Now by analysing the RNA from each individual cell (in isolation) collected from the midbrain of people with and without Parkinson’s, the investigators behind this third study were able to identify the type of cell (neurons, microglia, astrocytes, etc) each cell was. This is because certain types of cells (like neurons) produce specific types of RNA.

And based on this RNA analysis, they were also able to identify certain subtypes of cells. For example within the neuronal class of cells, they could identify the dopamine neurons (of which there were 22,048 in their sample).

It’s really clever stuff.

In this study, the investigators conducted a deep dive analysis into the 22,000+ dopamine neurons and identified ten different types of dopamine neurons based on the types of RNA that they produced.

But of particular interest to our discussion here is that when they looked at the Parkinson’s brains, the researchers found one of these 10 subtypes of dopamine neurons in particular was highly vulnerable to loss in the Parkinson’s brains.

That vulnerable subtype of dopamine neuron was distinguished by the production of RNA from the AGTR1 gene.

Would you like to guess what protein is produced from AGTR1 RNA?

Go on, take a wild stab in the dark.

The answer: AGTR1 provides the instructions for making Angiotensin II receptor Type 1 protein.

The same angiotensin…?

Yes, the same angiotensin II receptor Type 1 protein that we have discussed in the other two studies above.

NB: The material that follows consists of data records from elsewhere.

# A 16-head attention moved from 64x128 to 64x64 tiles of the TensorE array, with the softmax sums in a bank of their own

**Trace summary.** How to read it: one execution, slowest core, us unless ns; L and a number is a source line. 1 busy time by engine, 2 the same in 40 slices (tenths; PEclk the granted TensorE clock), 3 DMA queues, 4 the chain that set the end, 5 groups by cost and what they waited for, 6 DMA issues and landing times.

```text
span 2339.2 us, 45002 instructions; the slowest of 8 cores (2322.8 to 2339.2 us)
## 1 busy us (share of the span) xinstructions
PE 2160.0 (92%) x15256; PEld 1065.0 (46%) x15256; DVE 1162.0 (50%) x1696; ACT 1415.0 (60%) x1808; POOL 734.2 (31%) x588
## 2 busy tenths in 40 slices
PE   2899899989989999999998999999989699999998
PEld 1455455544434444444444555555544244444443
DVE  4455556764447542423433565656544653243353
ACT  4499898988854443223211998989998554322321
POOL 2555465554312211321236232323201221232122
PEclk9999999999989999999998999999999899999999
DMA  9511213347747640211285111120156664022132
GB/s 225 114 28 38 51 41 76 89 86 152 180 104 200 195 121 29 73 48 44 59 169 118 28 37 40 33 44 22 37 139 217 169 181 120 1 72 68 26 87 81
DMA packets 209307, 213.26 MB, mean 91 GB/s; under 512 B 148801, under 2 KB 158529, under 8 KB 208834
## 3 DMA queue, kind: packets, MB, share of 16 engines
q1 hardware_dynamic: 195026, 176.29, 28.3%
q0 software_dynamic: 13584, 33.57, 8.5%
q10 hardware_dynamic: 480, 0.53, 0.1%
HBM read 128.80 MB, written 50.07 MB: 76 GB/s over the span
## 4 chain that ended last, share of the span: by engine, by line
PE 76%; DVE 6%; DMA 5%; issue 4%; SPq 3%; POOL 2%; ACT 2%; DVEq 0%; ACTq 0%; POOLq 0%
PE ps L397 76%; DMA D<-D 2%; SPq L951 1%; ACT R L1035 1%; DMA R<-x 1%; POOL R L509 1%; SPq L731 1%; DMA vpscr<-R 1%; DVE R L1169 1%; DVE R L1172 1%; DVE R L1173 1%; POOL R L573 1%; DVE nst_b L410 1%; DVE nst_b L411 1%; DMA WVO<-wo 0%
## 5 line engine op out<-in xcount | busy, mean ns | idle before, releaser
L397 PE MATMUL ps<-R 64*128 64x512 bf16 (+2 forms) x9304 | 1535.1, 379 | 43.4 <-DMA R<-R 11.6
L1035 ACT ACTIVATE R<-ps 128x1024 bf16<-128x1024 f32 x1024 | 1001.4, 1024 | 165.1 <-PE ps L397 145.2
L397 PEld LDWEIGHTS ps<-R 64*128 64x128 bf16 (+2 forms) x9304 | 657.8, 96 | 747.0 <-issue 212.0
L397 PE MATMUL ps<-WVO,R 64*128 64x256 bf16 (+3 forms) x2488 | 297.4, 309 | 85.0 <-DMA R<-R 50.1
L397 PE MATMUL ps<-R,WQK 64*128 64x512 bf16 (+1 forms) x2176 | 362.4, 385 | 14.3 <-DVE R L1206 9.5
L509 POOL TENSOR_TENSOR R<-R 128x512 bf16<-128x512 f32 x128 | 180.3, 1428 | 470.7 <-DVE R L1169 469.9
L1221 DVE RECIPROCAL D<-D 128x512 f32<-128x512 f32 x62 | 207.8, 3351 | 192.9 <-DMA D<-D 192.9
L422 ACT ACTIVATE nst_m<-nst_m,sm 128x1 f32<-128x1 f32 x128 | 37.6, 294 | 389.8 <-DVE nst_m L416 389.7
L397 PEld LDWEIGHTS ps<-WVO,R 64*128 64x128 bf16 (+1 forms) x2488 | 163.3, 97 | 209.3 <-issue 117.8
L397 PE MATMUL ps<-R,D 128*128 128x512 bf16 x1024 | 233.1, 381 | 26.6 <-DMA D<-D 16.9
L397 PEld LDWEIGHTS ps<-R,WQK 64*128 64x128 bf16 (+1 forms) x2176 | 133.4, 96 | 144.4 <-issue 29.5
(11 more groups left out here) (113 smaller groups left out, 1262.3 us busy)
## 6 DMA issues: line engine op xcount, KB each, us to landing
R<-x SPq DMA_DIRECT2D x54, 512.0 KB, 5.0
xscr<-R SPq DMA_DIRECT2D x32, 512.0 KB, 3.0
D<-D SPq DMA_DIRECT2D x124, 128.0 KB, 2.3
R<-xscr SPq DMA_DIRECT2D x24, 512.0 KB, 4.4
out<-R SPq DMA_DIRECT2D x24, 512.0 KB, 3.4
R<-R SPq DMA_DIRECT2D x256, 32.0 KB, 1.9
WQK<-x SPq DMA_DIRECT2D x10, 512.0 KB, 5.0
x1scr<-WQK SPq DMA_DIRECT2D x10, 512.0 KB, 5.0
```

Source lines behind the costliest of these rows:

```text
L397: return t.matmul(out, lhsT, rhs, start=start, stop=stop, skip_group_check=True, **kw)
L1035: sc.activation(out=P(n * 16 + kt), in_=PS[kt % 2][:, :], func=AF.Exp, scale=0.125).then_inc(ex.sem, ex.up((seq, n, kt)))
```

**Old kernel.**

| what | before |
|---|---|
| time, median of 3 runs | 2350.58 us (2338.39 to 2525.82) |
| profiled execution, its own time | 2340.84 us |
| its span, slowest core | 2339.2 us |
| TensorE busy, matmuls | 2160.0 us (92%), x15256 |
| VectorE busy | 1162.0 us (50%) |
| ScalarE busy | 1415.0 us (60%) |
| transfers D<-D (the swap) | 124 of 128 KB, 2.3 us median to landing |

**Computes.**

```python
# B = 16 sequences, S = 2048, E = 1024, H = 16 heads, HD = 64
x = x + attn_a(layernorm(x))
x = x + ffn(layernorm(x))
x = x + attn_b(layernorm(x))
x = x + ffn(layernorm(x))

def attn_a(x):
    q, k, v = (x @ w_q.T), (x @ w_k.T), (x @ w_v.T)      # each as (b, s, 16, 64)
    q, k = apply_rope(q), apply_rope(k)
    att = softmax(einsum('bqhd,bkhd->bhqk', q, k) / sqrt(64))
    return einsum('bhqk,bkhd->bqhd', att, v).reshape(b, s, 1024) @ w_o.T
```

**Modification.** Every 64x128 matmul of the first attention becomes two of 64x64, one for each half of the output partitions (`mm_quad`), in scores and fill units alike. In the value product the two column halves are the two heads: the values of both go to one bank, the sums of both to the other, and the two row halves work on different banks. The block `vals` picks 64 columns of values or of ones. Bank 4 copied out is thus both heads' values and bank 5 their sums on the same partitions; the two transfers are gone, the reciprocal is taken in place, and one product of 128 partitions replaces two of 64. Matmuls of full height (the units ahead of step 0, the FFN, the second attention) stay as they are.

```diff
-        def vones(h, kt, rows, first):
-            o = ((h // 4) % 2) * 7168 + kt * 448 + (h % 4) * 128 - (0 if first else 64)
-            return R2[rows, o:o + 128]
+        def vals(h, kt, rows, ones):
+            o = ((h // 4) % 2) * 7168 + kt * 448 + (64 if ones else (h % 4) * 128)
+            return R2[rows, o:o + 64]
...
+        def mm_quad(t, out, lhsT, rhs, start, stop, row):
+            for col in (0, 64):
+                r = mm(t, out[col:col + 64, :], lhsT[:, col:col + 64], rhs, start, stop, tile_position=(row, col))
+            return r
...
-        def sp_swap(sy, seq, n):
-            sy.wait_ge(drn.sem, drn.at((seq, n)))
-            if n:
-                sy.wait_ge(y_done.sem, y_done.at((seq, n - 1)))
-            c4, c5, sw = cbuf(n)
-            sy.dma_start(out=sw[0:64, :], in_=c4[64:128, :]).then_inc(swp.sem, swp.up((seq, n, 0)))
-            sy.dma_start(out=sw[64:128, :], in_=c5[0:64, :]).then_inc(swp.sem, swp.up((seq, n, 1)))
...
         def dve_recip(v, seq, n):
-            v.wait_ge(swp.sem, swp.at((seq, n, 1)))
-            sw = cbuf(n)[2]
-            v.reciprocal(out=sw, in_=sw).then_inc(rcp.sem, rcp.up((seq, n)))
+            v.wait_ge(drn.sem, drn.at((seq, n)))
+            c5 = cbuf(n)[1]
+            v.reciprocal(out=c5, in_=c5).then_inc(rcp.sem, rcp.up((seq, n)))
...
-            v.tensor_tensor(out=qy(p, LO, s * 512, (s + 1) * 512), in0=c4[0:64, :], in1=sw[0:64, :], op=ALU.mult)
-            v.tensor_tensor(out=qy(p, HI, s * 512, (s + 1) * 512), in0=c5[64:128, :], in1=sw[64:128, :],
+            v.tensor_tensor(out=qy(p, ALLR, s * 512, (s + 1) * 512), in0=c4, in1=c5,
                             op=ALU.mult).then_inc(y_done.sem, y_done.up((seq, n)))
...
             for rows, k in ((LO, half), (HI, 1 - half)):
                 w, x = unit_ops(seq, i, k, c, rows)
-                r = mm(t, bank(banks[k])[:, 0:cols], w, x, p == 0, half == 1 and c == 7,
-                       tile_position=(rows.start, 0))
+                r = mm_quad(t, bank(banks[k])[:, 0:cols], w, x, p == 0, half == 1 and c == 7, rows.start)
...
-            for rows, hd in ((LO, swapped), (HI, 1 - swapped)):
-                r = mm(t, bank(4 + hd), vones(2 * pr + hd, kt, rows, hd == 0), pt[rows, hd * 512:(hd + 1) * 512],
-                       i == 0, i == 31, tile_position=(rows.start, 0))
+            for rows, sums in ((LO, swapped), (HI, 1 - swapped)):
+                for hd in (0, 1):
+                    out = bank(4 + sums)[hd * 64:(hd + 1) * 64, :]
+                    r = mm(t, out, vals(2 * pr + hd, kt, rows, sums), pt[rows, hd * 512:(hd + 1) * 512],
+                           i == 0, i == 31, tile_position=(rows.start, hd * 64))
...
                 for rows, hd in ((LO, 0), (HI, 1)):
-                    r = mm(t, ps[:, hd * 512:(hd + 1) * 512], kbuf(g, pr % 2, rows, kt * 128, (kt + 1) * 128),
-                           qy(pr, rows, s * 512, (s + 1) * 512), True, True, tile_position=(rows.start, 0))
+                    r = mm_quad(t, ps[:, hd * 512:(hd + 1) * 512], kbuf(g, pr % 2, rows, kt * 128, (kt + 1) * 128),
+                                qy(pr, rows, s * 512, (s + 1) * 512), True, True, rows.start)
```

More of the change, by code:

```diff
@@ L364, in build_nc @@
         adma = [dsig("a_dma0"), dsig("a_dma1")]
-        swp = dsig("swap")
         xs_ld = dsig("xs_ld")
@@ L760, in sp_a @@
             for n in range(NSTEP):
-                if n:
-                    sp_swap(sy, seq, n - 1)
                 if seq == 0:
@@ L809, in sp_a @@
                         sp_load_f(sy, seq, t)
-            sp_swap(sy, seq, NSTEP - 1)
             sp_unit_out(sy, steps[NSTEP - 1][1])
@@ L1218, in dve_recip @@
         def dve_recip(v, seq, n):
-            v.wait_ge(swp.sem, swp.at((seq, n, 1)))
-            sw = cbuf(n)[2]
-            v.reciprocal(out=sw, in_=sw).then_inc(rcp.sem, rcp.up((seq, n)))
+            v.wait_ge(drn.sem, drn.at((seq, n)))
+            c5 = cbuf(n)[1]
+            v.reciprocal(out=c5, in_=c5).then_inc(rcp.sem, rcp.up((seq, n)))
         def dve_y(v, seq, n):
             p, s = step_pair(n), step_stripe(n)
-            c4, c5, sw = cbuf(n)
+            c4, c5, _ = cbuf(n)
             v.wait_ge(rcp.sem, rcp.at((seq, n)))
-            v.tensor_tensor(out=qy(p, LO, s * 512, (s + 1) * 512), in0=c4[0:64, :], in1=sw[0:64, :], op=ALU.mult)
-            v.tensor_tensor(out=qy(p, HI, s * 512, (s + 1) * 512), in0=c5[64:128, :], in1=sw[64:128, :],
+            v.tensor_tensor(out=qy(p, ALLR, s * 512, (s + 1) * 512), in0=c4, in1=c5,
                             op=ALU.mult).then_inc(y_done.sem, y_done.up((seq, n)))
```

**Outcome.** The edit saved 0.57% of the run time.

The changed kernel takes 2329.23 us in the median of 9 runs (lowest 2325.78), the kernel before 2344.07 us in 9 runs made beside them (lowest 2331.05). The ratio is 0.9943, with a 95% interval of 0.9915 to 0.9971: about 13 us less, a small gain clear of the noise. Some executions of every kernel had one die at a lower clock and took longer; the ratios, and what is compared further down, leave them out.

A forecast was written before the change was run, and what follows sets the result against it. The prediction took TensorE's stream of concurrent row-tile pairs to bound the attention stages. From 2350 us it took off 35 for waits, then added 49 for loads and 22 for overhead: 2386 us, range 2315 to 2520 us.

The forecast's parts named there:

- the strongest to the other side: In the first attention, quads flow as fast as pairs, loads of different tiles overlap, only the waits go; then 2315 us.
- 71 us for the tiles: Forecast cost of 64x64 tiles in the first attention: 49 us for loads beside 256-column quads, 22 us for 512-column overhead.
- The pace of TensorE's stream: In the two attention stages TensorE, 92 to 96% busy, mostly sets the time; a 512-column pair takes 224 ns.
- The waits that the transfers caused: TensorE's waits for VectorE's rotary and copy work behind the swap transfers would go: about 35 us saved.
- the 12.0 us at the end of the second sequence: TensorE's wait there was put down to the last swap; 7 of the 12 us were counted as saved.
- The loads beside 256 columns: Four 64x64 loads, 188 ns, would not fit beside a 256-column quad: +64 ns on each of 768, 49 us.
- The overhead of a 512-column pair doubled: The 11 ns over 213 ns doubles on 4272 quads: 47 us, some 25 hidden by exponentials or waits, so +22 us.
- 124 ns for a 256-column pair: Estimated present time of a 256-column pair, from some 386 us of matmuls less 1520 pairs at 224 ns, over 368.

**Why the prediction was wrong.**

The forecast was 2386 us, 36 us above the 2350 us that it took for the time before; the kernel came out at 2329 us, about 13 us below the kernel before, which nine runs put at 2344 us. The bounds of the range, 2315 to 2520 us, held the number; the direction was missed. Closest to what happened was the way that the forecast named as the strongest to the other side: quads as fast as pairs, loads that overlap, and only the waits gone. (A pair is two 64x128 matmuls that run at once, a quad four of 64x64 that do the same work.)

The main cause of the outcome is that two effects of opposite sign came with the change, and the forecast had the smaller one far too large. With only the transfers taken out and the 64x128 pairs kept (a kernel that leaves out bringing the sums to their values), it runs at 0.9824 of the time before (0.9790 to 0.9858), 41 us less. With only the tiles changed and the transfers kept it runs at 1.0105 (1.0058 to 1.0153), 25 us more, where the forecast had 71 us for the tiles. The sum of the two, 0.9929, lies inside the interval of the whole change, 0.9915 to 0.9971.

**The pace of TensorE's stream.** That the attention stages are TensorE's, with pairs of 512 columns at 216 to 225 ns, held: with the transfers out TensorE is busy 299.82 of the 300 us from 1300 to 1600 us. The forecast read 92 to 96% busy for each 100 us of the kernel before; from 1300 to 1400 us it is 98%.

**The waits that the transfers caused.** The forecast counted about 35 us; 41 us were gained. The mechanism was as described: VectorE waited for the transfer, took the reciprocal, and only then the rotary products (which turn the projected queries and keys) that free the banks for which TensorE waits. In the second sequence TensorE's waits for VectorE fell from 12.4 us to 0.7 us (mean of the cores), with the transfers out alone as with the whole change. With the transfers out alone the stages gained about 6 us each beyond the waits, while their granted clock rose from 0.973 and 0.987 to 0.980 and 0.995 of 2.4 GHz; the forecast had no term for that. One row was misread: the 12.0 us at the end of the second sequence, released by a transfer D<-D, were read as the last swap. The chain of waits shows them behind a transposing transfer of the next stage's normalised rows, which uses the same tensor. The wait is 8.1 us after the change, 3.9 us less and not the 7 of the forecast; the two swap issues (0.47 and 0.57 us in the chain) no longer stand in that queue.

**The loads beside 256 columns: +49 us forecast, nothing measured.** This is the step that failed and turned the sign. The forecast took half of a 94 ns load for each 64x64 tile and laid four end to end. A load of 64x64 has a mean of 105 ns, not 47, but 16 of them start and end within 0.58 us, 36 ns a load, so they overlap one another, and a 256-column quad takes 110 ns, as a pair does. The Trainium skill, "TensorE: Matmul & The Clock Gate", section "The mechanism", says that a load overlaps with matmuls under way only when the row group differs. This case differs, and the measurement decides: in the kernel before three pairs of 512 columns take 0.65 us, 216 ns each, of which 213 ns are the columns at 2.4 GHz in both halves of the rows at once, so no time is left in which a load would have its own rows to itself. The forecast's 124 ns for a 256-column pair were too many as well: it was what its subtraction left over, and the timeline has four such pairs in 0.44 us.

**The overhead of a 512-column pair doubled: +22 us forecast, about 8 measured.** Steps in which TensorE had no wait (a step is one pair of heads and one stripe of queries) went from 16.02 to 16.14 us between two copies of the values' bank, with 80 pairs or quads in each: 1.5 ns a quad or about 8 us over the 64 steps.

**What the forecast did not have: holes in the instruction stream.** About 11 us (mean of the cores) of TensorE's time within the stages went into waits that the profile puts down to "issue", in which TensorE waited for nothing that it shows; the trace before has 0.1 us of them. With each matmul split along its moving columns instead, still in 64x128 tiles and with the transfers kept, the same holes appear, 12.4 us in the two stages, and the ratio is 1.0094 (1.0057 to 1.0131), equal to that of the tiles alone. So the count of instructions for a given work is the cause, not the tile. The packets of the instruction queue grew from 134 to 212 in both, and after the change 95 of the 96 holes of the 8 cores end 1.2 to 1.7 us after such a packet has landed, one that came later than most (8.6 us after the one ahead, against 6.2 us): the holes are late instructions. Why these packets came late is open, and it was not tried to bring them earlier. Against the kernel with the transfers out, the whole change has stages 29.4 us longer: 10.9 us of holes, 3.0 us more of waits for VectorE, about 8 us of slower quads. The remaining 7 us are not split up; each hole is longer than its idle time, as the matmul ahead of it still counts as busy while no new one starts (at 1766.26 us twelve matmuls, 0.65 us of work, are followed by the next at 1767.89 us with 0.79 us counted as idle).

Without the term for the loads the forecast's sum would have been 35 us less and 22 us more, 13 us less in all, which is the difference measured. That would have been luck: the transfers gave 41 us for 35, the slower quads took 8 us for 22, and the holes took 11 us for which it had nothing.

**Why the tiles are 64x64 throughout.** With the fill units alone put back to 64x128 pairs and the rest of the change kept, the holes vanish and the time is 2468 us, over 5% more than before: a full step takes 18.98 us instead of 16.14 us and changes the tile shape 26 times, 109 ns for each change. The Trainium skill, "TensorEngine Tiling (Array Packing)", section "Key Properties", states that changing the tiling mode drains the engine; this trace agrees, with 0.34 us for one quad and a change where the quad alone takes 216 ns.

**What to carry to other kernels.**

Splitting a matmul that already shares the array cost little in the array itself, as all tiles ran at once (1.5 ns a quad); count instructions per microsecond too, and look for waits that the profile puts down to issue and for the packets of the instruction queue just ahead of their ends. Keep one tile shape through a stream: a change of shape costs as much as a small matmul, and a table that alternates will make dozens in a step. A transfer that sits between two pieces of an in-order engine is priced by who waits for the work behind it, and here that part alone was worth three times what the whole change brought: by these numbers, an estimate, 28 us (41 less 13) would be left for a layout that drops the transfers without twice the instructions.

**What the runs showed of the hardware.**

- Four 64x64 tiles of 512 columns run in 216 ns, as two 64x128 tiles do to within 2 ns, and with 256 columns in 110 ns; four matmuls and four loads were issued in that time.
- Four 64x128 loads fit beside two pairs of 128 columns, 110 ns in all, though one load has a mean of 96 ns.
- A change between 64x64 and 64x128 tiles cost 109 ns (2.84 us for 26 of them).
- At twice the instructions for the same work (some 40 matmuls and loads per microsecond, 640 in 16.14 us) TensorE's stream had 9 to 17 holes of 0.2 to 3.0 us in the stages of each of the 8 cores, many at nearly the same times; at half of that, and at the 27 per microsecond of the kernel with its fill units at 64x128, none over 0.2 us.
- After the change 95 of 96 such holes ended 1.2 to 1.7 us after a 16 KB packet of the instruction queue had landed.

So, this third report found that the dopamine neurons lost in the Parkinson’s brain produce angiotensin II receptor Type 1 protein?

Yes, that is correct.

A separate editorial written in the Movement Disorders journal provided this schematic diagram explaining the results:

Source: Movementdisorders

That editorial concludes by saying the results “further encourage the development of prodromal clinical trials for angiotensin receptor blockers (ARBS) that can cross the blood-brain barrier“.

So what does it all mean?

The papers presented in the post above provide further support to the idea that angiotensin receptor blockers (or sartans) could be an interesting candidate class of drugs for repurposing for Parkinson’s. Drug repurposing is a means of bringing new treatments to patients more quickly than the standard drug development pathway. By testing agents that have already been in clinical use, one can shave years off the amount of time required for clinical testing.

Before sartans are clinically tested in Parkinson’s, however, it would be interesting to try and identify some biomarkers that could help to zero in on the individuals who are more likely to respond to these drugs. This goal could potentially be achieved using the PPMI data in one of the studies discussed in this post. By going back and looking into the clinical data of all the individuals on angiotensin receptor blockers and then stratifying based on their rates of progression, the investigators could start looking at blood samples to see if any “responder” biomarkers exist.

As we have discussed at the top of this post, sartans are a powerful class of drugs that require respect and should not be played with. They are used in the treatment of hypertension (high blood pressure) – they are designed to lower blood pressure. People with Parkinson’s quite often have issues with low blood pressure, and taking a drug that can lower blood pressure further could be dangerous. Thus, it is not advise to take this drug outside of a well controlled clinical trial setting where blood pressure is being carefully monitored.

It would be interesting to see such a clinical trial be initiated though. There is certainly a solid body of research indicating that sartans are worth exploring.